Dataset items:
————————

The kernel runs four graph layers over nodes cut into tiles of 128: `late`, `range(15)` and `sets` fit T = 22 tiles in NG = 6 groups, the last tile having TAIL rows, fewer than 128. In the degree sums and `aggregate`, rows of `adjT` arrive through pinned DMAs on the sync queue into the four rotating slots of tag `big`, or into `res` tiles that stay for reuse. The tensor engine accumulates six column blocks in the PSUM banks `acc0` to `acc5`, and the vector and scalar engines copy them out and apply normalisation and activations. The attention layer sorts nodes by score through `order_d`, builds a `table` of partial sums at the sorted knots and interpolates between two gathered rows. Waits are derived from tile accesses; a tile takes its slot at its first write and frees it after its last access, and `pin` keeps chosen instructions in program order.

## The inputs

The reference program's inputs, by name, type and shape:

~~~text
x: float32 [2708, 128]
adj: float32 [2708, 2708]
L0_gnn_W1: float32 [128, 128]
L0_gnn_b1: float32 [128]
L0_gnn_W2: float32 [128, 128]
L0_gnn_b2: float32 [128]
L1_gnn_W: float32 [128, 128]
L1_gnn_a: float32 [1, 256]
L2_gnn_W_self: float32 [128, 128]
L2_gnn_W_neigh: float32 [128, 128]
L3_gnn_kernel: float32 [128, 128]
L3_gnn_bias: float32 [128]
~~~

————————

PROBLEM TO SOLVE ▸
With the line containing "L2_gnn_W_neigh: float32 [128, 128]" as the first and the final line of the entries above as the last, write out that span exactly and nothing more.

RESULT OF THE EXERCISE ▸
L2_gnn_W_neigh: float32 [128, 128]
L3_gnn_kernel: float32 [128, 128]
L3_gnn_bias: float32 [128]
~~~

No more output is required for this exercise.